Long-read DNA sequencing techniques such as nanopore are especially useful for characterizing complex sequence rearrangements, which occur in some genetic diseases and also during evolution. Analyzing the sequence data to understand such rearrangements is not trivial, due to sequencing error, rearrangement intricacy, and abundance of repeated similar sequences in genomes.The LAST and dnarrange software packages can resolve complex relationships between DNA sequences and characterize changes such as gene conversion, processed pseudogene insertion, and chromosome shattering. They can filter out numerous rearrangements shared by controls, e.g., healthy humans versus a patient, to focus on rearrangements unique to the patient.
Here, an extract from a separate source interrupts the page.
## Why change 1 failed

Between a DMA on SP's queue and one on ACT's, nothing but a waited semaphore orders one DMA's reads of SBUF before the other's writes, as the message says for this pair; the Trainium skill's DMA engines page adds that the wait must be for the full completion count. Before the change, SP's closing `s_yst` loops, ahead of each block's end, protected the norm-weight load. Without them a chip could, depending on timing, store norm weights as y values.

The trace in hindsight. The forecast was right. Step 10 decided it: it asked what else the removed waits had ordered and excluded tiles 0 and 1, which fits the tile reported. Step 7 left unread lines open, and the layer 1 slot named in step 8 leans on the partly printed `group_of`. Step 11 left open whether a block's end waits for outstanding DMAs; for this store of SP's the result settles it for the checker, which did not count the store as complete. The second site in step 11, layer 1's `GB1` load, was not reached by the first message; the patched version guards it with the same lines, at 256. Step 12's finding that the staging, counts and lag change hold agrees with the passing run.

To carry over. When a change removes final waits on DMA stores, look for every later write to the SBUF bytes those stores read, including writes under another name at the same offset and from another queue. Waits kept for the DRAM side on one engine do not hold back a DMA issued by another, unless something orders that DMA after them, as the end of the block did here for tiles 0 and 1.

One useful ingredient is last-train, which learns the rates (probabilities) of deletions, insertions, and each kind of base match and mismatch. These probabilities are then used to find the most likely sequence relationships/alignments, which is especially useful for DNA with unusual rates, such as DNA from Plasmodium falciparum (malaria) with ∼80% a+t. This is also useful for less-studied species that lack reference genomes, so the DNA reads are compared to a different species' genome. We also point out that a reference genome with ancestral alleles would be ideal.

查看原文本刊更多论文

利用LAST和dnarrange发现纳米孔DNA Reads中的重排。

像纳米孔这样的长读DNA测序技术对于描述复杂的序列重排特别有用，这种重排发生在一些遗传疾病和进化过程中。由于测序错误、重排复杂性和基因组中大量重复的相似序列，分析序列数据以理解这种重排并非易事。LAST和dnarrange软件包可以解决DNA序列之间的复杂关系，并表征诸如基因转换，加工假基因插入和染色体破碎等变化。它们可以过滤掉控制组共有的许多重排，例如，健康人与患者之间的重排，以专注于患者特有的重排。一个有用的成分是last-train，它学习删除、插入以及每种基本匹配和不匹配的比率(概率)。然后使用这些概率来寻找最可能的序列关系/比对，这对于具有不寻常比率的DNA特别有用，例如来自恶性疟原虫(疟疾)的DNA具有~ 80% a+t。这对于缺乏参考基因组的研究较少的物种也很有用，因此DNA读取与不同物种的基因组进行比较。我们还指出，具有祖先等位基因的参考基因组将是理想的。

本文章由计算机程序翻译，如有差异，请以英文原文为准。

求助全文

约1分钟内获得全文求助全文

来源期刊

Methods in molecular biology Biochemistry, Genetics and Molecular Biology-Genetics

CiteScore

2.00

自引率

0.00%

发文量

3536

期刊介绍： For over 20 years, biological scientists have come to rely on the research protocols and methodologies in the critically acclaimed Methods in Molecular Biology series. The series was the first to introduce the step-by-step protocols approach that has become the standard in all biomedical protocol publishing. Each protocol is provided in readily-reproducible step-by-step fashion, opening with an introductory overview, a list of the materials and reagents needed to complete the experiment, and followed by a detailed procedure that is supported with a helpful notes section offering tips and tricks of the trade as well as troubleshooting advice.